Records drawn from a dataset

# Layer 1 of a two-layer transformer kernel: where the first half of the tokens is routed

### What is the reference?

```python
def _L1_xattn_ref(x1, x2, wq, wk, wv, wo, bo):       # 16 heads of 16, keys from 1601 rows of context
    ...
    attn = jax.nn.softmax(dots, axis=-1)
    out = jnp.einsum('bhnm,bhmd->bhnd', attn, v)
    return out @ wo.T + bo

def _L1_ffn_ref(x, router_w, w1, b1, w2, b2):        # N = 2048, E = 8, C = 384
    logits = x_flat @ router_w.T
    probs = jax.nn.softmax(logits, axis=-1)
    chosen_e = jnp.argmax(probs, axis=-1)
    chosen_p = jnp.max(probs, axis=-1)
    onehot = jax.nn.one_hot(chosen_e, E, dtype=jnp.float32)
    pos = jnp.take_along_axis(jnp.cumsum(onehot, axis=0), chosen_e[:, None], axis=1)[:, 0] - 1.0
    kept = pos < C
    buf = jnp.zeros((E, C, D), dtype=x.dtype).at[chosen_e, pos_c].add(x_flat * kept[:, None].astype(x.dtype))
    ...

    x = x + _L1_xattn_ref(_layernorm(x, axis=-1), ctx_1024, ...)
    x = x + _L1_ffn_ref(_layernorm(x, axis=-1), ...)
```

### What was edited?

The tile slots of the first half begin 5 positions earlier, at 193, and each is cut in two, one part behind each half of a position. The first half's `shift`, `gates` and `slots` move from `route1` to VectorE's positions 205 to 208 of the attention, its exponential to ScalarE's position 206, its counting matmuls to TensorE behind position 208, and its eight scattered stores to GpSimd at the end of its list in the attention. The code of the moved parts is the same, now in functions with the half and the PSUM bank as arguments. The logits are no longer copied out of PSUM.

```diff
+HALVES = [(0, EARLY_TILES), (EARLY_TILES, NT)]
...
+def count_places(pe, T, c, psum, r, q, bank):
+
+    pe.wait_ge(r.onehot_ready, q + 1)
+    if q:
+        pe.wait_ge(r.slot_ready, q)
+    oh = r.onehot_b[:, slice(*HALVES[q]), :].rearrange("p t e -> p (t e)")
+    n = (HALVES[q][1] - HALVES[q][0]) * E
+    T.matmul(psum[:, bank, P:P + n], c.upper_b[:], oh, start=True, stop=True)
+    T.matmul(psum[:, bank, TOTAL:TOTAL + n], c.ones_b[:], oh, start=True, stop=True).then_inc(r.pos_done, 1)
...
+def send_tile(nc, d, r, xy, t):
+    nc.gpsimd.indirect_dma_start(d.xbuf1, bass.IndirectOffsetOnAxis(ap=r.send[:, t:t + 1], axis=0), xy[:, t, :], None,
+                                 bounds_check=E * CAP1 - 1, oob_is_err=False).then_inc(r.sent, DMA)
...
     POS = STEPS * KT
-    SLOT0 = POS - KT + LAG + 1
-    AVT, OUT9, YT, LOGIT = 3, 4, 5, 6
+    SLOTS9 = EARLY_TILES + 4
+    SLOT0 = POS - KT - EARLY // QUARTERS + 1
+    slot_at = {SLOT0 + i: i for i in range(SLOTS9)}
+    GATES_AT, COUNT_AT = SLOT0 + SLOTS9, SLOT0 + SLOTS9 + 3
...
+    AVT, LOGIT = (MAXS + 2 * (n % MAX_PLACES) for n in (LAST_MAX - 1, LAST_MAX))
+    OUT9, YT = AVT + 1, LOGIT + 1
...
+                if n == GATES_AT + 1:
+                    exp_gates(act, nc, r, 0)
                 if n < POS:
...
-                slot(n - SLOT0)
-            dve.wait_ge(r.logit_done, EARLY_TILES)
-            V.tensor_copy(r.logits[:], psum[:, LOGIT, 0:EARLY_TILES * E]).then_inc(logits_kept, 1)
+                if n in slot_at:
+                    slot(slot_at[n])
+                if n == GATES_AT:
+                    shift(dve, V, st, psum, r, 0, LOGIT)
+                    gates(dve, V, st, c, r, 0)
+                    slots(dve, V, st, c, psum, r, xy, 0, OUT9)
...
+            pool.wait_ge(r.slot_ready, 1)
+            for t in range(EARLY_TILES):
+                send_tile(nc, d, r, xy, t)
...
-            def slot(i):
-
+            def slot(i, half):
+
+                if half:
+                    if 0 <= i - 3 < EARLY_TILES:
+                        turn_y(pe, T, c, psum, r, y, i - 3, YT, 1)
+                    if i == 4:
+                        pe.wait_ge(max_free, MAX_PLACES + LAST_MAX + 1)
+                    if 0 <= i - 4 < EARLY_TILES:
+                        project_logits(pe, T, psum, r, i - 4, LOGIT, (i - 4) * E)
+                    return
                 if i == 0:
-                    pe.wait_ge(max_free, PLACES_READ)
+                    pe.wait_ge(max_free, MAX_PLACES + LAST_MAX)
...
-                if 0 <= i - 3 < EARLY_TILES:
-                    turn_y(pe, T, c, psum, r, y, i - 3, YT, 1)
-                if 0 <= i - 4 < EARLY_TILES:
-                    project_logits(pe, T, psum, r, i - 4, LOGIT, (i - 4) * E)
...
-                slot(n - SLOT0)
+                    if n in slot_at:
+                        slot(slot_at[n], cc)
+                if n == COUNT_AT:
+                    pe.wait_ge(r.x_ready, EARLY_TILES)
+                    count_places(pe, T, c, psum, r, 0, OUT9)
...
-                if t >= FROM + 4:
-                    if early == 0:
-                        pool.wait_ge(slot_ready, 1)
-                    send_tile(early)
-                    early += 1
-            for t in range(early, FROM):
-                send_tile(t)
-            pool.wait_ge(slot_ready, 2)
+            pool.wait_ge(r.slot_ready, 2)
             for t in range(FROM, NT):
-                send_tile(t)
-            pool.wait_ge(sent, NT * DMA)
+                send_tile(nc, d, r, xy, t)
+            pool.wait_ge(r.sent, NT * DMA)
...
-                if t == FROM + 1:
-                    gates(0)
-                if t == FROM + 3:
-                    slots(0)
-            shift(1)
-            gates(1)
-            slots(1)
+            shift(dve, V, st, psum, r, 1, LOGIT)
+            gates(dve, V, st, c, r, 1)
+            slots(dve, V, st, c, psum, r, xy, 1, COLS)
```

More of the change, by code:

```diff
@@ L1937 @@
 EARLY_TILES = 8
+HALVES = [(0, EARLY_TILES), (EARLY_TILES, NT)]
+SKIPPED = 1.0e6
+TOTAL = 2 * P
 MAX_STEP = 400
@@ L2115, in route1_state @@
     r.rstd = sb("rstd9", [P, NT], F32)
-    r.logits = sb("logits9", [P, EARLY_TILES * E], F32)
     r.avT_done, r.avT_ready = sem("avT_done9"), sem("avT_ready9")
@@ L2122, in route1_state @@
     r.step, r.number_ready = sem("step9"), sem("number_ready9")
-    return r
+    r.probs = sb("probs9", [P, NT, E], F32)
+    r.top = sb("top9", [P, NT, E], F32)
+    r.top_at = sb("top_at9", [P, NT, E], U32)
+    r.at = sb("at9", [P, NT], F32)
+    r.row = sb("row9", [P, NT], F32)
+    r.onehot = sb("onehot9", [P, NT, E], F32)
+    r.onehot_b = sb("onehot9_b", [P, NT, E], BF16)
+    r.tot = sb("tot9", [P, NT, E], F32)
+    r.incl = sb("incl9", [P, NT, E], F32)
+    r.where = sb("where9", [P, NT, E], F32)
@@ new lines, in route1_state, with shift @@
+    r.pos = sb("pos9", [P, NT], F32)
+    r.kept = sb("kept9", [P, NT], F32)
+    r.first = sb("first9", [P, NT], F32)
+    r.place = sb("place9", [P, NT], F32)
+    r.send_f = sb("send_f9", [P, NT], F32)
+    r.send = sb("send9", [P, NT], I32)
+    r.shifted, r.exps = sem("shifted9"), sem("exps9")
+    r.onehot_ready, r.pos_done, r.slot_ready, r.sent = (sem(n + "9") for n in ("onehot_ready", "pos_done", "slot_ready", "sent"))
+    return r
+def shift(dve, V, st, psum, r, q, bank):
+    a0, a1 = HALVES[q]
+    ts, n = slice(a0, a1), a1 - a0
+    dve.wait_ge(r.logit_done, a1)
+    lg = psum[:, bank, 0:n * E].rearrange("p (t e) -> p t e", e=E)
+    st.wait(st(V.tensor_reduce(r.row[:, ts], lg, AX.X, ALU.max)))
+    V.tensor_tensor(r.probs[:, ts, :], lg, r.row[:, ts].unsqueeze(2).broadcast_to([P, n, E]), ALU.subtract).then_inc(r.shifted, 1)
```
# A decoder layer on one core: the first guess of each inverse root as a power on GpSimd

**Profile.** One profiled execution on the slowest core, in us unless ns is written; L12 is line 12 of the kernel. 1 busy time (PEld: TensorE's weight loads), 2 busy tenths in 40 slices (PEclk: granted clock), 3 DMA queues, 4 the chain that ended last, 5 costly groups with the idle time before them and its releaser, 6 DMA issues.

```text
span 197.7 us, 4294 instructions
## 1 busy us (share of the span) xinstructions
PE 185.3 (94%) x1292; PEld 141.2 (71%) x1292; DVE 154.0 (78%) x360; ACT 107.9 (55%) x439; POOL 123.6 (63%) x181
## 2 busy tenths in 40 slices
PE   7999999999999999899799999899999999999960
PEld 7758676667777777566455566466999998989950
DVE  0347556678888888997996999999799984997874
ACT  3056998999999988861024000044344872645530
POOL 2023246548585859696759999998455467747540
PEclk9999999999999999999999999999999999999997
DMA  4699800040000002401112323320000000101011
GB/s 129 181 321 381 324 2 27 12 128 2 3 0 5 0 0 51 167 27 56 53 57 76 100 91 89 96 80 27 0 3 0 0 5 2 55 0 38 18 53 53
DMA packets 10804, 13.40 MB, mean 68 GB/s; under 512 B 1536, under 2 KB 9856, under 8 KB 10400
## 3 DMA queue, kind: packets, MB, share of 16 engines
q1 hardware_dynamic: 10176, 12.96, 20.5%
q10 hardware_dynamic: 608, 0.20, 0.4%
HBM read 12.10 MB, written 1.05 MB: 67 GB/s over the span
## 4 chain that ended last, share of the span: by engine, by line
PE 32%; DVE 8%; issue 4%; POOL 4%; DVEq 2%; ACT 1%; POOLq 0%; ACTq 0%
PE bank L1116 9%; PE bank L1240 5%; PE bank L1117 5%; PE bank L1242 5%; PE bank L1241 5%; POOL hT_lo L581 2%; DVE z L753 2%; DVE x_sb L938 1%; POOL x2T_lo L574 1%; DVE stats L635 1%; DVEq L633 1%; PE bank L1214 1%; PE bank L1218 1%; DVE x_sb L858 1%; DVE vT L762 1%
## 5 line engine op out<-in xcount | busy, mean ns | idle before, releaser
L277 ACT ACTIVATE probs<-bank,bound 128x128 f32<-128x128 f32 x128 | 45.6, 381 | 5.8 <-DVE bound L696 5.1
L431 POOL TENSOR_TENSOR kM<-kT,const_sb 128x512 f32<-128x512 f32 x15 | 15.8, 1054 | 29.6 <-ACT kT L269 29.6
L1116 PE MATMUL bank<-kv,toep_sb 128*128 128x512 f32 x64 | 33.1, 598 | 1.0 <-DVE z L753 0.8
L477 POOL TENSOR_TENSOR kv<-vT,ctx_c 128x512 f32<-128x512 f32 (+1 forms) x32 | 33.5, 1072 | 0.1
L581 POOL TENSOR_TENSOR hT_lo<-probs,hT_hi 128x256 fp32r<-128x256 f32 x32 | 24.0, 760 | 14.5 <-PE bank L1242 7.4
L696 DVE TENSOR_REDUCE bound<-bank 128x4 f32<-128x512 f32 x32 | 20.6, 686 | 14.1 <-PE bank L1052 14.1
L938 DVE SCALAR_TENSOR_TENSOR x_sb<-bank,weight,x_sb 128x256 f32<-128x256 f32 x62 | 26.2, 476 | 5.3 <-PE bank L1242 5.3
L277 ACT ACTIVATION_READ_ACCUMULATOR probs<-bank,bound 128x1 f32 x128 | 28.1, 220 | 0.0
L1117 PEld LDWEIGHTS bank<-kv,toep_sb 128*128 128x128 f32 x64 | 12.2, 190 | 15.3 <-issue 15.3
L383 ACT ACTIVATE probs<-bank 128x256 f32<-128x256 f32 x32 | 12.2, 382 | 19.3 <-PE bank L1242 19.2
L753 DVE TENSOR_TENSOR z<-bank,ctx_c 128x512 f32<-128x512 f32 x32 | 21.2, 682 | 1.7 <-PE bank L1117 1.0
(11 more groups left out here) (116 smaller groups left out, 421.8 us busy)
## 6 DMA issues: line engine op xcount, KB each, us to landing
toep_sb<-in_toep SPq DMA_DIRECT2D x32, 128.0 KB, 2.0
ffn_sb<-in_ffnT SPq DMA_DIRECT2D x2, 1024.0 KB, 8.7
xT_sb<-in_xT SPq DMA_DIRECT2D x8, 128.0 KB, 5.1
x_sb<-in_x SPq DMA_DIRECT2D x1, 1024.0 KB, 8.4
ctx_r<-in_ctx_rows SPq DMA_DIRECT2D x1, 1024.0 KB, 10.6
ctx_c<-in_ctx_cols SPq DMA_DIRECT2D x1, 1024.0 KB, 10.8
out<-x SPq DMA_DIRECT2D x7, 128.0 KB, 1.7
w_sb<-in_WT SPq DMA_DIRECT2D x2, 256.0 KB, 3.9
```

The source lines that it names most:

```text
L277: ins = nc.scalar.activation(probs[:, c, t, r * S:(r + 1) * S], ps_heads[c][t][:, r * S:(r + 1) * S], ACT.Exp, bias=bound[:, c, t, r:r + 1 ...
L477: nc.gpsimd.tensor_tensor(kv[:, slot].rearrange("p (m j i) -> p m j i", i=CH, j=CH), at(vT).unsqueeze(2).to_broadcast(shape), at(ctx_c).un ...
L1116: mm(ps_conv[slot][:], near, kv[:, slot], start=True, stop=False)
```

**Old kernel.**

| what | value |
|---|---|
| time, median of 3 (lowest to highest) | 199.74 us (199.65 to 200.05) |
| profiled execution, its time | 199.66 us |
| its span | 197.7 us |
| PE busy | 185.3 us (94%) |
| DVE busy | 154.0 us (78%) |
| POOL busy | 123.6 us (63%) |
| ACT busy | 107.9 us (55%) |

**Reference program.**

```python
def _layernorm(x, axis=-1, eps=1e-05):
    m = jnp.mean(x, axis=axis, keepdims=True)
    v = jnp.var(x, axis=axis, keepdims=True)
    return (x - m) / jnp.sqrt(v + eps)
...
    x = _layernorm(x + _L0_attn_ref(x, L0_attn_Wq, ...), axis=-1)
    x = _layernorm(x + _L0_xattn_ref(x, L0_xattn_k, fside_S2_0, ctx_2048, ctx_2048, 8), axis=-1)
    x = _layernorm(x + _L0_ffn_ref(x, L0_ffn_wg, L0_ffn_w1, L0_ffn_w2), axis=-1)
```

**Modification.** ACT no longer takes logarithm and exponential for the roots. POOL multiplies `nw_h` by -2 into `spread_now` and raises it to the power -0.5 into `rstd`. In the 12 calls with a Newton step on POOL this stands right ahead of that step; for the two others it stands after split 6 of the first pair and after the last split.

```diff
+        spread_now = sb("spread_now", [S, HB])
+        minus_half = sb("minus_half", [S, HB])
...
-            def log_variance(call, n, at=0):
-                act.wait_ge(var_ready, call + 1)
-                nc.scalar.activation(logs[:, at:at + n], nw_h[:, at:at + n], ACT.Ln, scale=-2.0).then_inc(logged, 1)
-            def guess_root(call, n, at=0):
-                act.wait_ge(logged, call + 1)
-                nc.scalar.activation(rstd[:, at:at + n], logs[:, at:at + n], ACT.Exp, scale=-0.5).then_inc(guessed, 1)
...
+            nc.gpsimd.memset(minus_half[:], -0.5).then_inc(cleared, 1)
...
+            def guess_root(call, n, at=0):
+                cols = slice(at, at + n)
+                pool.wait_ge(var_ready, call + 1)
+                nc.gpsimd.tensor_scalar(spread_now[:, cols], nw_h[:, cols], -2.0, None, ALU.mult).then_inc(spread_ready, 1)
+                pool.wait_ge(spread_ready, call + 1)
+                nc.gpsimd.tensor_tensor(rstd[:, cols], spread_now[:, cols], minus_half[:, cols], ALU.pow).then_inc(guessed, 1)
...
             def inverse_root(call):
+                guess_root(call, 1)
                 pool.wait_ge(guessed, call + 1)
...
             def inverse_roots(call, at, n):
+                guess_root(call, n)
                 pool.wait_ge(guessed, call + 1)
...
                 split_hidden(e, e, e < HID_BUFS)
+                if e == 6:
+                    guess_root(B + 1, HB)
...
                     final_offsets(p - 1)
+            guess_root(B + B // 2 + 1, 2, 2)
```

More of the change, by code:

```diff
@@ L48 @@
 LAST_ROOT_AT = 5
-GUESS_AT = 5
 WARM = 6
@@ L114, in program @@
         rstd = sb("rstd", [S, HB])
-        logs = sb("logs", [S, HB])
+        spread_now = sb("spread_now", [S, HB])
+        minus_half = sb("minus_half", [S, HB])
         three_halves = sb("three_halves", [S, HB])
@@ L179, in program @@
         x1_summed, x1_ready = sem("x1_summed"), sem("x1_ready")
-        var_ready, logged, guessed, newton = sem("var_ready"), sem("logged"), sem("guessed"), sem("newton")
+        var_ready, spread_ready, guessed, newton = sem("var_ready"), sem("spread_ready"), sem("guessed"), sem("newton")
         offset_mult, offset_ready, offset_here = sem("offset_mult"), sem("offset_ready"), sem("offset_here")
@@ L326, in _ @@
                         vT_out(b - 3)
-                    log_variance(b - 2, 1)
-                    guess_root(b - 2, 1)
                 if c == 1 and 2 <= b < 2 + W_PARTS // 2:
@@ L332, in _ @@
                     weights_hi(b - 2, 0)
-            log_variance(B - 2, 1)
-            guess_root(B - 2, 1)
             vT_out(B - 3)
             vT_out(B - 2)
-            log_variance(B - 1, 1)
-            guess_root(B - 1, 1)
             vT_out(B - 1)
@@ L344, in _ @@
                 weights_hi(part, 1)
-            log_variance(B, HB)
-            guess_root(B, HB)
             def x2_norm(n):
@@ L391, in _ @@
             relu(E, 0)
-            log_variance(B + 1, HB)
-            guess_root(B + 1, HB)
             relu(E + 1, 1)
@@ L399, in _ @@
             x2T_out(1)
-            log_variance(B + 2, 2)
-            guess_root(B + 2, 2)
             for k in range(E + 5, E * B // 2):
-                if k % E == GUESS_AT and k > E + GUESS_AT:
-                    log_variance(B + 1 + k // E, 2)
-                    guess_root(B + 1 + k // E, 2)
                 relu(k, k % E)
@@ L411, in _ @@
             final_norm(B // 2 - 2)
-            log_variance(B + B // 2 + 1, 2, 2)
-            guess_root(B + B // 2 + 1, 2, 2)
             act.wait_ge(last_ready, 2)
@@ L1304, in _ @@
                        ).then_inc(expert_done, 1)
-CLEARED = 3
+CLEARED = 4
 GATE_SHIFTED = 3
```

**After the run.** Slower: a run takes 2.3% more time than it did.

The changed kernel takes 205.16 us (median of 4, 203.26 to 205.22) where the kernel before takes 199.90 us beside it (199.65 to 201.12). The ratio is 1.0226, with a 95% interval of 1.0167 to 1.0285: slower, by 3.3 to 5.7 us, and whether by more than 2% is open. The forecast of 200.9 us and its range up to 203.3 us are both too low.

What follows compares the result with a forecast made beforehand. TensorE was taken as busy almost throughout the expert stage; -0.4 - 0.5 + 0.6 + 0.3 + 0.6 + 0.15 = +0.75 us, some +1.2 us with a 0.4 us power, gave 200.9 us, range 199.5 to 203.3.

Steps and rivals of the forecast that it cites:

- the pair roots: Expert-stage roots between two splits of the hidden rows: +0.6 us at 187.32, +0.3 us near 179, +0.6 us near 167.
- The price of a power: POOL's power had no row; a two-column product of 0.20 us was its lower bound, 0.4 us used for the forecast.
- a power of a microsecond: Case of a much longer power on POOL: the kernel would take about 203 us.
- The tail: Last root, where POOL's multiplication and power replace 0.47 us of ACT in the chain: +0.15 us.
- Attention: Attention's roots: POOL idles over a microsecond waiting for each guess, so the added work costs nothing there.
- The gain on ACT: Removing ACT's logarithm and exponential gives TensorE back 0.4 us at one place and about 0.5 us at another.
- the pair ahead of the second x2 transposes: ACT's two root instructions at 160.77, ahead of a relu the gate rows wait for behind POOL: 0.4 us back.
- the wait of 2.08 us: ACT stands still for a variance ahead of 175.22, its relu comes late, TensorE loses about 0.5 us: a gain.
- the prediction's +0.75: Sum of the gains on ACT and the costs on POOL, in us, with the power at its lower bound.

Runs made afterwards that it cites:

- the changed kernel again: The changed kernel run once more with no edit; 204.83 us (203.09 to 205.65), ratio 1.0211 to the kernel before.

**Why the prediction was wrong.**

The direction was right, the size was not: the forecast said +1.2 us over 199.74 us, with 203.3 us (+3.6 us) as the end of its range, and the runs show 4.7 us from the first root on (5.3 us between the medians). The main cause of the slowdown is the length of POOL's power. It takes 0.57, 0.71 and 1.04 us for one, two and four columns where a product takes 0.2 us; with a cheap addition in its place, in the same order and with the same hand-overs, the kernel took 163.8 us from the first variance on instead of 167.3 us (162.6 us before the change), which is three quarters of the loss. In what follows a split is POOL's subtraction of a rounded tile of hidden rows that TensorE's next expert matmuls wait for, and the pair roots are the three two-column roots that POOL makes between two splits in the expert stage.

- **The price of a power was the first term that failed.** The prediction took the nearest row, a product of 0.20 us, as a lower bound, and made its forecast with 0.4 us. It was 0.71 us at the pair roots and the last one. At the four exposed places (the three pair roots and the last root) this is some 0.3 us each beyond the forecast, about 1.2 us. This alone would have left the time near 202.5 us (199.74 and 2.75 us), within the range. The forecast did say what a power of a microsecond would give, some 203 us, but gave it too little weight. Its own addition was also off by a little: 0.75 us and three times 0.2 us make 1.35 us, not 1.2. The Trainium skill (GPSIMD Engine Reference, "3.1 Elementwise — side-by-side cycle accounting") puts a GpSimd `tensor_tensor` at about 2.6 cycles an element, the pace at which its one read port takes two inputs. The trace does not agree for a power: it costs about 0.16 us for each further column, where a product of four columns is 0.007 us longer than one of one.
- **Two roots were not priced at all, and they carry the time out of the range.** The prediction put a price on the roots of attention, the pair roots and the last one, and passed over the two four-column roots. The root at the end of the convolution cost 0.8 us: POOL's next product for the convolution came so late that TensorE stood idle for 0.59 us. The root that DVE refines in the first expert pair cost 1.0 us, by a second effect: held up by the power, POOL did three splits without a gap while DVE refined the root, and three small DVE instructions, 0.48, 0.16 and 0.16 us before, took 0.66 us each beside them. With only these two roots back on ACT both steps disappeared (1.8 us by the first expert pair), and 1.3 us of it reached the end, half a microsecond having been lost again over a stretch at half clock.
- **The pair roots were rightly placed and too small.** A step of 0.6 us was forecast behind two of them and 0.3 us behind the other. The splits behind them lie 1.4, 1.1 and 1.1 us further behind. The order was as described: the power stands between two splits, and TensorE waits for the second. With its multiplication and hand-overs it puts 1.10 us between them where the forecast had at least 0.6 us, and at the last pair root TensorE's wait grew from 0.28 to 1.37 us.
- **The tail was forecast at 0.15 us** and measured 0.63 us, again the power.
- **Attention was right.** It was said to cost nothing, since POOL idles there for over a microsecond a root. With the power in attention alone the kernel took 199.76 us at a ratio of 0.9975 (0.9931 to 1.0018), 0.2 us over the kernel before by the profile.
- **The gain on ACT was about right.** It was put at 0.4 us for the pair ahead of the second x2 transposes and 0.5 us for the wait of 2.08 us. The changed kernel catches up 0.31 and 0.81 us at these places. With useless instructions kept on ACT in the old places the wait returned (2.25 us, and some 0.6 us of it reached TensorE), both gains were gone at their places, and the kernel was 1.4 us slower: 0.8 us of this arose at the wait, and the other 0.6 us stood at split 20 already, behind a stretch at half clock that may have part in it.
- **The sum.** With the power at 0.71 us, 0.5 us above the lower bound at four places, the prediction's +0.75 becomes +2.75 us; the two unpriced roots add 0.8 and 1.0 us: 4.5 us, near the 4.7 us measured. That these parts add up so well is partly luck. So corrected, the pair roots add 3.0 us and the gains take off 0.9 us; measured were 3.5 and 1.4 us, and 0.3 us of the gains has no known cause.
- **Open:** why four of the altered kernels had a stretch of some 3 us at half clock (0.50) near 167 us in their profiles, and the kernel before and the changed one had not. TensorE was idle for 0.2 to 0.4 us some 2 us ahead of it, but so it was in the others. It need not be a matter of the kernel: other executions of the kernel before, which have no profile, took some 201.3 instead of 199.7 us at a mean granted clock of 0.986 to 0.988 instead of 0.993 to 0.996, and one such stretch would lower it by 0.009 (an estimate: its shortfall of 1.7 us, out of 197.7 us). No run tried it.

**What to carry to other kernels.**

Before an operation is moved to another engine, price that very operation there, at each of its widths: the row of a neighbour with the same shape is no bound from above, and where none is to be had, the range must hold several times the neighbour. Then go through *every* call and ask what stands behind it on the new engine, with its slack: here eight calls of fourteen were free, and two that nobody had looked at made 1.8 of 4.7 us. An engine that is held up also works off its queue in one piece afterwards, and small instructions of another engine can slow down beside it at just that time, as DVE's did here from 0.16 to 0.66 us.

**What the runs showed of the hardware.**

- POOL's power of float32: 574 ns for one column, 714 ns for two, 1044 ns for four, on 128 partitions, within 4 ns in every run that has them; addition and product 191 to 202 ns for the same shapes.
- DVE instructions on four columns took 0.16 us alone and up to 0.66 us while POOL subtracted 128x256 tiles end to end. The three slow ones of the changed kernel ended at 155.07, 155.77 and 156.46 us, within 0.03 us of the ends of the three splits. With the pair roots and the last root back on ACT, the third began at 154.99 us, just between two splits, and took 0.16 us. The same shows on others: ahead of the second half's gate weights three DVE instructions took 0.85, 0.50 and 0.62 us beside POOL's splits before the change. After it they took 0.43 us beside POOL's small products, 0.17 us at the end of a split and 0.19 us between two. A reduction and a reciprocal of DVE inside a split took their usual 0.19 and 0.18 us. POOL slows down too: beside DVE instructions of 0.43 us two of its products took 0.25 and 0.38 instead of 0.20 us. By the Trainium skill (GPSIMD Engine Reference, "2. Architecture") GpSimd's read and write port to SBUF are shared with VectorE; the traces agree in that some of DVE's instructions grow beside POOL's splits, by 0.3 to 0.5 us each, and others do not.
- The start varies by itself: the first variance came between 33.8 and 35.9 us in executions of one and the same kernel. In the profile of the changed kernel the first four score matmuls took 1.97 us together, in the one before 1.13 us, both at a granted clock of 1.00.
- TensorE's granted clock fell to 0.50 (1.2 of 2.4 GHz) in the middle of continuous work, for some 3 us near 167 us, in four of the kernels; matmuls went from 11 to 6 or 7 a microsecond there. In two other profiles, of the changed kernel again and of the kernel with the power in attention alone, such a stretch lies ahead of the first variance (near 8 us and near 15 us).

PROBLEM: Please give the number of lines above that hold the word "sent", and only that number.

ANSWER BOX: 4